Beats Mixrs are pitched at the top end of the DJ market. So for £220, they’re some way above the Sennheiser HD 25-1 IIs by a good £90, but still a little below the Pioneer HDJ-2000. I use these examples because they’re probably the logical competitors. What you do get with the Mixrs is a hard case and spare cables, whereas Sennheiser and Pioneer offer neither of those things. I could throw the AIAIAI TMA-1 cans in there too, which also falls into this category, and again doesn’t have the hard case or spare cable. The V-MODA M-100 however are most probably the closest comparison — designer looks, compact size, spare cables and a hard case, and do come in a smidgeon under the Beats Mixr street price too.
So in an increasingly diverse market, it’s a mixed bag value wise. The overall Mixr package is extremely high quality, but doesn’t stack up well to the established and logical HD25 competitor. It beats the HDJ-2000 for price, but not necessarily in other areas. And head to head from a lifestyle perspective, the Beats Mixr and V-MODA M100s are neck and neck. BTW M100 review is in the worx.
INTERESTING SIDEBAR: I’m writing this from my own perspective i.e. being an English man. But to balance the issue of value for money, it seems that HD25s are more or less the same price as Mixrs in the US. Funny how things work out. So for my US readership, you have a tougher choice than we Brits.
When I started writing this review, I had no preconceptions that Drew had hyped up the Mixrs, simply because he repped them. He’s a bigger headphone whore than I am, and had bought himself a pair before even getting the chance of an interview at Beats. I took that as evidence enough to try them with an open mind. And you should too.
It’s easy to dismiss Beats By Dre as cheap (although not) plastic lifestyle cans for the masses, but the whole Beats range shouldn’t be viewed this way. I’m quite sure that they do the job from a consumer perspective, but there’s no way I’d recommend a regular pair of Solos or Studios to withstand the rigours of a playing out DJ.

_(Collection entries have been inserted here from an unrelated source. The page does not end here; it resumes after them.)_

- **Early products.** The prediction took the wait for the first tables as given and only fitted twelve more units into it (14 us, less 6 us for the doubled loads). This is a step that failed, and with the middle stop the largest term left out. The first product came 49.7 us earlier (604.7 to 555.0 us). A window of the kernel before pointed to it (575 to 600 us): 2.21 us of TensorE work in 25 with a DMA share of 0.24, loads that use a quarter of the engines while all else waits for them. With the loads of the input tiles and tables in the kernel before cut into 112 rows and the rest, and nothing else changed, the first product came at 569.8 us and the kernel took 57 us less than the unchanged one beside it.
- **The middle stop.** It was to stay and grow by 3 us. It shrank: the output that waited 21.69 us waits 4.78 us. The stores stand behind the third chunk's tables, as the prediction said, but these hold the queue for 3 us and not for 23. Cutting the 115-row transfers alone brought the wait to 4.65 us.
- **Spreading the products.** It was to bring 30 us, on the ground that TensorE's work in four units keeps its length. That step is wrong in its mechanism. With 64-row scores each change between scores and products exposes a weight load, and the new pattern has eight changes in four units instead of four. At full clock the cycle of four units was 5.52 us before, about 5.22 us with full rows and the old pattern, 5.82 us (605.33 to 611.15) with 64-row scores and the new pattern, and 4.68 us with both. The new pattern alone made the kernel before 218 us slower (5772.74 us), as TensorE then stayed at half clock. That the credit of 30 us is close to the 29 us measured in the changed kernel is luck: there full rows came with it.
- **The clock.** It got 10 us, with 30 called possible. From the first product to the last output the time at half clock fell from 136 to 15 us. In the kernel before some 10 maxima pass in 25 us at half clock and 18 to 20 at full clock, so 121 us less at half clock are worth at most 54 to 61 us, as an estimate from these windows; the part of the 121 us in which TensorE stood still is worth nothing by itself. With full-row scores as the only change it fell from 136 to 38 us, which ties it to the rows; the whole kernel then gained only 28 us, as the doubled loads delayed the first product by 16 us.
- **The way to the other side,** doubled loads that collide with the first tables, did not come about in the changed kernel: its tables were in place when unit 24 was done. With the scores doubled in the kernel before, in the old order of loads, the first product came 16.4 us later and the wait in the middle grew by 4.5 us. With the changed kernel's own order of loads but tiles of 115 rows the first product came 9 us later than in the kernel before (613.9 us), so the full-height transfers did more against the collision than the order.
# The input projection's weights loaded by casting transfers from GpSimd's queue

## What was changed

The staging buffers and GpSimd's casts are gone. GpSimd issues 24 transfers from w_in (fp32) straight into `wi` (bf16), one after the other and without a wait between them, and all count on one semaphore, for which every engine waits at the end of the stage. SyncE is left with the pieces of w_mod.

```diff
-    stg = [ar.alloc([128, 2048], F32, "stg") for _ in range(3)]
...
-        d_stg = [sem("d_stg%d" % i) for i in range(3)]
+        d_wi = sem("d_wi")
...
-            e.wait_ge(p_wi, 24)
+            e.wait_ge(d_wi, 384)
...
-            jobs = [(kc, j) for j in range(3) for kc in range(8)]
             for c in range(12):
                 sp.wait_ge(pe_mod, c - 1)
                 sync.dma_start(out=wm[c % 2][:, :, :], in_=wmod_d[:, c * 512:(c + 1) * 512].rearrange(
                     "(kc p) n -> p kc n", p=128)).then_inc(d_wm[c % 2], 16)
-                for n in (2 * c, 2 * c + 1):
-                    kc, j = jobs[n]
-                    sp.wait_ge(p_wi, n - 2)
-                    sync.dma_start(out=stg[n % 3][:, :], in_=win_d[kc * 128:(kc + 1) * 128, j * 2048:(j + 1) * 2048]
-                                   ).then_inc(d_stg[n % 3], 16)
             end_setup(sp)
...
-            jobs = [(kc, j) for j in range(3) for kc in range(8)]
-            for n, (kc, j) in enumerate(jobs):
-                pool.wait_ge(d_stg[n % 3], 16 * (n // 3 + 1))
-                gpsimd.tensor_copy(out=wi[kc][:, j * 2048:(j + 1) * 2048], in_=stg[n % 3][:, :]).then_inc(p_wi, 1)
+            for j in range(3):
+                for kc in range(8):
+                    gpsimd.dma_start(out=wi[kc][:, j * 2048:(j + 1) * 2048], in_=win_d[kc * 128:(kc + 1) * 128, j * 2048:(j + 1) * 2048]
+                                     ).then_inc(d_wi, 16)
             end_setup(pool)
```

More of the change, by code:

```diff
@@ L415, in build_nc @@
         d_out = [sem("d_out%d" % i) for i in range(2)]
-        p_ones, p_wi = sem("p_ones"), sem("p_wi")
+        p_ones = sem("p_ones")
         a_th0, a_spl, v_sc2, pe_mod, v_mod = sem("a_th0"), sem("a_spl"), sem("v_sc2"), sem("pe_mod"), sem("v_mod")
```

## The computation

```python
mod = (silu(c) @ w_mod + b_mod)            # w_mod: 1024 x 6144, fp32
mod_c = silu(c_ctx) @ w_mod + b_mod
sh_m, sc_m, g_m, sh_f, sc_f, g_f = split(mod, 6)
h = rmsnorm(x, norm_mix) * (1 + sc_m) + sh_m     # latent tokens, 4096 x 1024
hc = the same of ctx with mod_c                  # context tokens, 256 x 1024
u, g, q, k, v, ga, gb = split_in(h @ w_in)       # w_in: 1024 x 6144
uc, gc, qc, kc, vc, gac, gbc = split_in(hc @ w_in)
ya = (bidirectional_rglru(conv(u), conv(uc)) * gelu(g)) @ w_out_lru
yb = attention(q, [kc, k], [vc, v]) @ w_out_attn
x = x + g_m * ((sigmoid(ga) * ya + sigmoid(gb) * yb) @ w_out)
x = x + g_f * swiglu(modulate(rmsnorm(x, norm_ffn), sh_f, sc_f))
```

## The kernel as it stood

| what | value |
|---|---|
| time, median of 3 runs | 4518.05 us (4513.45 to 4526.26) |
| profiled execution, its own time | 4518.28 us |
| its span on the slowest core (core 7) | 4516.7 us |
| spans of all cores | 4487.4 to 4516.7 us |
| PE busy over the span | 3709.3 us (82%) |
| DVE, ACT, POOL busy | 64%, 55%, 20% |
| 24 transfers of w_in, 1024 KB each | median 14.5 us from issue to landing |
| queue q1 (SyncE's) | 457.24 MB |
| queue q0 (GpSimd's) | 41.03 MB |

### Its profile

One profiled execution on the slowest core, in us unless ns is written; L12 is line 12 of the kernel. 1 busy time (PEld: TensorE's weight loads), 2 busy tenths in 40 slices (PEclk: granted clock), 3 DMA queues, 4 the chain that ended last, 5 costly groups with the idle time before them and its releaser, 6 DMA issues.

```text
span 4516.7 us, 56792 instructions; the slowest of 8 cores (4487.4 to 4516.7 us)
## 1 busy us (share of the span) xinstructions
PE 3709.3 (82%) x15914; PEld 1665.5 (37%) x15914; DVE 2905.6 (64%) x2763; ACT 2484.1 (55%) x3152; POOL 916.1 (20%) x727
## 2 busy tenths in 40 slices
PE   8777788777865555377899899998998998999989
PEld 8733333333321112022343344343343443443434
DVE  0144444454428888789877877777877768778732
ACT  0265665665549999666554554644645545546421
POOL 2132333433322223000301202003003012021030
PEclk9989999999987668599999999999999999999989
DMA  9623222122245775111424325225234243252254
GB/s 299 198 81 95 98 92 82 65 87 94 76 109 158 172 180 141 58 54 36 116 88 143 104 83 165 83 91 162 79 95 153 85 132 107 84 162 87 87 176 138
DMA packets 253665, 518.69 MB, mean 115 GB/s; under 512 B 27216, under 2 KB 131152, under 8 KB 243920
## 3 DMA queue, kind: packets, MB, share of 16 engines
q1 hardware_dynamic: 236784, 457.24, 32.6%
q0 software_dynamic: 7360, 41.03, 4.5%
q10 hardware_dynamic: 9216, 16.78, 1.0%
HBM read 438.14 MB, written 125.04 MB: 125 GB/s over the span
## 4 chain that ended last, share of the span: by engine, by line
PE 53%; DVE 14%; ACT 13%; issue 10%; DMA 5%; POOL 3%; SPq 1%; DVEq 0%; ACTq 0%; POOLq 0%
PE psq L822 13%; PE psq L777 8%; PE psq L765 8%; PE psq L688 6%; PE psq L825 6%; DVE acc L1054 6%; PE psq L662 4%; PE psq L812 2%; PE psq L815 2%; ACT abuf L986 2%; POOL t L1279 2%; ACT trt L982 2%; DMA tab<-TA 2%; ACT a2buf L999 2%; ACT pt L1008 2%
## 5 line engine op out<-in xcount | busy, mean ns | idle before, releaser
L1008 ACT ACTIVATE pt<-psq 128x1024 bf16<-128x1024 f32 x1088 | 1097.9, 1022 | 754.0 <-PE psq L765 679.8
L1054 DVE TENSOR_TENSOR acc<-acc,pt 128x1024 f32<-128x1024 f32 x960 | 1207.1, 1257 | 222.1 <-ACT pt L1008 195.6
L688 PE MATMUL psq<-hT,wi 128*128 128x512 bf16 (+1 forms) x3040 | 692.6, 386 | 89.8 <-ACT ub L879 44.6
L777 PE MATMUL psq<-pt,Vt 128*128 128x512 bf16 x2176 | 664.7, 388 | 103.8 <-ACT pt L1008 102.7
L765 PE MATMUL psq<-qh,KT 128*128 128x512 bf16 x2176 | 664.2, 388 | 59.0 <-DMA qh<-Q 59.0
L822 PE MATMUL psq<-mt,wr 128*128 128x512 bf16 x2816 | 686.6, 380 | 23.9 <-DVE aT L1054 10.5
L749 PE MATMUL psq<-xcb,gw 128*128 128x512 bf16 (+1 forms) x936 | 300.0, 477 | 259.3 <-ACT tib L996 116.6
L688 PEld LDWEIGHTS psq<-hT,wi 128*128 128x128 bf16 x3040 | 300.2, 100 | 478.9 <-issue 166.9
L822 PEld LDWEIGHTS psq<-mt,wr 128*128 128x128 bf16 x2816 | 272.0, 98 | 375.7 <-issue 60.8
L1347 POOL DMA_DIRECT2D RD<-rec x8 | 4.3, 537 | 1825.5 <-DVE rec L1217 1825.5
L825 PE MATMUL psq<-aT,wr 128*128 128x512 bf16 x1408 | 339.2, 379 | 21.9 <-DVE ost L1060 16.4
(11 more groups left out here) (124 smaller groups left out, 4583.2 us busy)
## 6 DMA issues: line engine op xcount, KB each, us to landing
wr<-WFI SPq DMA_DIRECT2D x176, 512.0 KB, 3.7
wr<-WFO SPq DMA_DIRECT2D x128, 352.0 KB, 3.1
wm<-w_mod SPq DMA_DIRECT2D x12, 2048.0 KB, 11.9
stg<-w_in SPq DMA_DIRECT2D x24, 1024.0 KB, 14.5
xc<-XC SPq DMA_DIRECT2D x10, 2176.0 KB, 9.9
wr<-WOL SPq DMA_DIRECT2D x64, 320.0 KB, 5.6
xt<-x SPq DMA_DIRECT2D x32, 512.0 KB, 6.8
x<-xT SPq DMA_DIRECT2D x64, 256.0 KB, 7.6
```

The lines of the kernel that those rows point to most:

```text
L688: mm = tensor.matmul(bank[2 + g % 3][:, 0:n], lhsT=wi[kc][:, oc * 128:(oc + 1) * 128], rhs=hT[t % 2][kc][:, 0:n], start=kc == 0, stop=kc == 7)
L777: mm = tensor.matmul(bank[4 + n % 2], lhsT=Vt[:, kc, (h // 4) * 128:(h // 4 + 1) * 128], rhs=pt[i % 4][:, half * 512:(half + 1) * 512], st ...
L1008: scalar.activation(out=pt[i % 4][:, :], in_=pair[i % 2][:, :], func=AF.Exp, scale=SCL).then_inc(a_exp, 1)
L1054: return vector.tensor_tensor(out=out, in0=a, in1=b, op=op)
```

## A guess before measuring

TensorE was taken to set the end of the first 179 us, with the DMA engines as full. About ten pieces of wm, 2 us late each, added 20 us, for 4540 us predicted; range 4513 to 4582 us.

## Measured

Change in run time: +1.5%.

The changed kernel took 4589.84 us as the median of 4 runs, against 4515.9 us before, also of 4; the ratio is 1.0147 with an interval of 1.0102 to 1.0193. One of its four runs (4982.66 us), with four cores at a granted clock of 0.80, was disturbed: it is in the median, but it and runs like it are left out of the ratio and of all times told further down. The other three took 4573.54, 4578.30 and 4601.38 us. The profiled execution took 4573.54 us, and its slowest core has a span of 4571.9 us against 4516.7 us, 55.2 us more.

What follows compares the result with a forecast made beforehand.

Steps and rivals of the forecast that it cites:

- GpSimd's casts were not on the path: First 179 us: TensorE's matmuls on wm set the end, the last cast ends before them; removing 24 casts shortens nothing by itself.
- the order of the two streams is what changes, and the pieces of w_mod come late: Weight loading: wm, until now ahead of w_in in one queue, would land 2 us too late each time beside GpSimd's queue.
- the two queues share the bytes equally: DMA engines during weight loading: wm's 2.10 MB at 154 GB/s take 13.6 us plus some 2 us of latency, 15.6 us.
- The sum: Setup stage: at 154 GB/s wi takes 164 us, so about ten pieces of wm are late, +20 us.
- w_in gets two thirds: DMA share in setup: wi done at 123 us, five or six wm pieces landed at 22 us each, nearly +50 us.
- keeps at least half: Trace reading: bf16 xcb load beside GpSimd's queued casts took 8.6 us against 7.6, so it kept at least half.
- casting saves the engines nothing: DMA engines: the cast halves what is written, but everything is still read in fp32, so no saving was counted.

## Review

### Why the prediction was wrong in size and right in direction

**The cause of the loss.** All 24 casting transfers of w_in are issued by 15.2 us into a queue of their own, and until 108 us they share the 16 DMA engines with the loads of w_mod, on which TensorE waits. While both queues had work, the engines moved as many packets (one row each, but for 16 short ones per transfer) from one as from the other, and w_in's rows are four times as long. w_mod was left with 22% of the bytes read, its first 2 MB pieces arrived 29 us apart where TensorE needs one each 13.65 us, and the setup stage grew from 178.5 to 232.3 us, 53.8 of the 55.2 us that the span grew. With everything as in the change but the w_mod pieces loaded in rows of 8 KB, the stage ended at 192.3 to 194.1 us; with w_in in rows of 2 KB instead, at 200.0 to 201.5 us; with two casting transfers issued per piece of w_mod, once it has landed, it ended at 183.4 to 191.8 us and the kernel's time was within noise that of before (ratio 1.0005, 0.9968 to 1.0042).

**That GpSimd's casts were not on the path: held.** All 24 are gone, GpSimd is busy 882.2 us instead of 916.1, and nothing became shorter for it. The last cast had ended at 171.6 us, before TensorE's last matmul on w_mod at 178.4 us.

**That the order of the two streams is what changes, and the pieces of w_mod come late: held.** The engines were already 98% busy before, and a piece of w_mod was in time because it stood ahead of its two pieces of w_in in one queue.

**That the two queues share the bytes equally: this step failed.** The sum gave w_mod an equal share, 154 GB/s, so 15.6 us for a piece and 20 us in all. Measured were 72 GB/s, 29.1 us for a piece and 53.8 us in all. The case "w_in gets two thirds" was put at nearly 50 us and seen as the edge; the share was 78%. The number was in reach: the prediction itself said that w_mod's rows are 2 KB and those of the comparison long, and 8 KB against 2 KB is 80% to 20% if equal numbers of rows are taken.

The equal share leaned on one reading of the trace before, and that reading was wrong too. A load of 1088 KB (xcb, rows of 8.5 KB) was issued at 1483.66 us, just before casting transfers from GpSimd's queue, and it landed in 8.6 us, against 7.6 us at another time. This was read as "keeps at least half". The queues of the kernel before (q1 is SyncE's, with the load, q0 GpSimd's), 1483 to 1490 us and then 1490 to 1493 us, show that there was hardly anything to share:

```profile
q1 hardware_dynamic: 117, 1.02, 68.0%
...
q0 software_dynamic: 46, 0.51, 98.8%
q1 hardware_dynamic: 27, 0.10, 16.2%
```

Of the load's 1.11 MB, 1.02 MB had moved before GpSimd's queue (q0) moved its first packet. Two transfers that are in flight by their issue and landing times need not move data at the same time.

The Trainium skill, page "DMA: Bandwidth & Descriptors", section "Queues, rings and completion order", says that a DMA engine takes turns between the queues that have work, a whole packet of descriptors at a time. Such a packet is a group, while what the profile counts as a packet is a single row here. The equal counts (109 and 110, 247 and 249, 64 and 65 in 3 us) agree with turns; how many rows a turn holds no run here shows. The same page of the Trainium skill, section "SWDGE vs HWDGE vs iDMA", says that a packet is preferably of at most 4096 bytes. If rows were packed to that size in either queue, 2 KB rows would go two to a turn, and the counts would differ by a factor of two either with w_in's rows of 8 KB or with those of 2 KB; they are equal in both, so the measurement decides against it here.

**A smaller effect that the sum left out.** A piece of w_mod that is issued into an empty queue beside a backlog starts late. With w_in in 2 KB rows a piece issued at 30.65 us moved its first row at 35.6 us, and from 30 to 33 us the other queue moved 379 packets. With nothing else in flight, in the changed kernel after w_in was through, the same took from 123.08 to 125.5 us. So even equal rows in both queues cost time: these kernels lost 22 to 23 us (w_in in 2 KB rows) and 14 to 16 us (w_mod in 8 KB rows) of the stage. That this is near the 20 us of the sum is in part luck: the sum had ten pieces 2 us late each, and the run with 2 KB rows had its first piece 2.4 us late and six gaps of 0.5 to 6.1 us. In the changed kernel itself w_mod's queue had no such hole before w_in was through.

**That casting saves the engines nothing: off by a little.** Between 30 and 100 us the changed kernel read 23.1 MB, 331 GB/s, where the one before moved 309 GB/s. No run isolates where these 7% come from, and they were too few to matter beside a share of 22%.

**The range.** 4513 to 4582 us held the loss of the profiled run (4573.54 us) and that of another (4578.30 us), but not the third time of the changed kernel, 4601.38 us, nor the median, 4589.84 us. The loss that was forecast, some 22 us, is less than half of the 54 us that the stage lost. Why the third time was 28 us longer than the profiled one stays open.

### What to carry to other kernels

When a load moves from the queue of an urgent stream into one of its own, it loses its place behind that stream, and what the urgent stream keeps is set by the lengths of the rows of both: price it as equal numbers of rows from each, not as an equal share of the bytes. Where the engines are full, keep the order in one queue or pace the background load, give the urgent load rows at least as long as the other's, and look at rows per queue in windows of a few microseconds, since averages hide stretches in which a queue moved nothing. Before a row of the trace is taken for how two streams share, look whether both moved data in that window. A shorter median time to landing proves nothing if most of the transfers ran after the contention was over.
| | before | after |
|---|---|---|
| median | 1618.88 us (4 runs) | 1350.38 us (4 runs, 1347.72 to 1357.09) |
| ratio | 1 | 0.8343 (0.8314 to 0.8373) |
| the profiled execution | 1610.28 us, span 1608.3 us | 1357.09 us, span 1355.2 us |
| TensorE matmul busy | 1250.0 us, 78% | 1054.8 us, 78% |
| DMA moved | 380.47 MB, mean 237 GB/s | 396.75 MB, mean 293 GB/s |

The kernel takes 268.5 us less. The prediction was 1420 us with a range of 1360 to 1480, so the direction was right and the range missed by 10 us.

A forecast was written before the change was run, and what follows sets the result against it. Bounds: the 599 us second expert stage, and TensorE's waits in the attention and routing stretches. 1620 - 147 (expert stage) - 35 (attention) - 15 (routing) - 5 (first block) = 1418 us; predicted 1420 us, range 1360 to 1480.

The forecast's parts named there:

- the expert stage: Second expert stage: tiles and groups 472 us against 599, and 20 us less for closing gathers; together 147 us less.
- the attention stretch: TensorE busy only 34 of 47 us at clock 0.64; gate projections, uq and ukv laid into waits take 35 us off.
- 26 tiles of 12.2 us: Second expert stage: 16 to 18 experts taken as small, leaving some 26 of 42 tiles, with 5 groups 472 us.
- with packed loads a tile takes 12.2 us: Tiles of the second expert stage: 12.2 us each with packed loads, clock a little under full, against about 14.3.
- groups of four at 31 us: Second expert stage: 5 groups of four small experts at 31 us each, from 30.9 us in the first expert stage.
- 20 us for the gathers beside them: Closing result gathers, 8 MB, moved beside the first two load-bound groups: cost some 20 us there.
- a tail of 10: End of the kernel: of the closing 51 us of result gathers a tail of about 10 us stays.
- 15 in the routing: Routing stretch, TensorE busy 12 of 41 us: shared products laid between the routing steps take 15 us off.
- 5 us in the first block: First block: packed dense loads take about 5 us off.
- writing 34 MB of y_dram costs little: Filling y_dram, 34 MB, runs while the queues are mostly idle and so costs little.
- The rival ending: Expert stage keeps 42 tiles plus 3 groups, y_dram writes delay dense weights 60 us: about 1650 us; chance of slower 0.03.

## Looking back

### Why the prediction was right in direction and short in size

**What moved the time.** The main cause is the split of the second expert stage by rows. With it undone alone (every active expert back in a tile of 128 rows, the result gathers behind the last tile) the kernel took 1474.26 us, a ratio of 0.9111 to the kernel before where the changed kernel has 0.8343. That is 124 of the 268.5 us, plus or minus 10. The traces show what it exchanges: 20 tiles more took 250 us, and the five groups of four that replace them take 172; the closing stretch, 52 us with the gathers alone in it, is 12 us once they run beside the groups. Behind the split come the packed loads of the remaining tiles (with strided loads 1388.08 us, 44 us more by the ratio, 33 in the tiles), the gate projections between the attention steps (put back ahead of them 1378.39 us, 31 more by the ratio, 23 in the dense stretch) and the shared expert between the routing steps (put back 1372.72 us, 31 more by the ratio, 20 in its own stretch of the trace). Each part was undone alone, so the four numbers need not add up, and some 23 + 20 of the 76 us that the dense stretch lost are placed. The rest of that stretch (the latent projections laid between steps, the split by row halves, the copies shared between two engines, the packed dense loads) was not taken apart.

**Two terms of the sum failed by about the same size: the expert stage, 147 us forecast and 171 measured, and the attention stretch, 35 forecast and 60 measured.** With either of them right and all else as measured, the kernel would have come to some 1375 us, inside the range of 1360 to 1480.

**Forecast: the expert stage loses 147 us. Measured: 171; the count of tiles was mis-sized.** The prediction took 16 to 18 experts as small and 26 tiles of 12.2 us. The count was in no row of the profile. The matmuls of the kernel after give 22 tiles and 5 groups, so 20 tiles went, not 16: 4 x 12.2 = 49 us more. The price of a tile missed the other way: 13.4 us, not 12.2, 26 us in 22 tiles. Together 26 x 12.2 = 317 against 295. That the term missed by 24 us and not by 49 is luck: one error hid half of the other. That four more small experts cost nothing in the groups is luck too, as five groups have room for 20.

The Beats By Dre Mixr DJ headphones however, for what it’s worth, get my seal of approval. The price is perhaps a little to rich for some, and made to look worse against the natural HD25 competitor. The sound subjectively is a tad lively for prolonged listening and not at all suitable for production, but great for DJing. But the build quality, construction, comfort and compactness are without question of the highest order.
So if you can look past your preconceptions of the Beats By Dre brand, you’ll find a pair of high quality DJ headphones well worthy of your consideration. I know I’ll be installing them in the worxlab and will see what other DJs passing through think.
Hype: Overall package, quality, comfort, and compactness.
Gripe: Value for money against the leading HD25 brand (outside of the US anyway), and the sound getting wearing when just listening.